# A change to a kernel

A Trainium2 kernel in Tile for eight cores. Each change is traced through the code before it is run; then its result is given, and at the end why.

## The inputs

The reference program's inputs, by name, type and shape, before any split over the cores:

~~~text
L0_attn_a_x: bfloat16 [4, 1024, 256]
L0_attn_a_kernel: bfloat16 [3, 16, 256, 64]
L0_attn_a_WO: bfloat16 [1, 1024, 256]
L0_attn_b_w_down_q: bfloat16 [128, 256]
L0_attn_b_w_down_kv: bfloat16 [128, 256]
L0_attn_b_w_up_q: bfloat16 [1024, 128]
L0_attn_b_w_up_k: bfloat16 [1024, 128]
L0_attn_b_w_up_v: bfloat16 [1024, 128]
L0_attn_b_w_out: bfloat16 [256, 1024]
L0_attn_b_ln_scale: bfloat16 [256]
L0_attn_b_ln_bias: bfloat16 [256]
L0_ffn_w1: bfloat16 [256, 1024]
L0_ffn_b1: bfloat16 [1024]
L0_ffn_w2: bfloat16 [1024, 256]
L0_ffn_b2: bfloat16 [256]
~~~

-- -- --

_DIRECTIONS FOR THIS TASK:_ Supply only the count of lines above holding "before".

_ANSWER BELOW:_ 2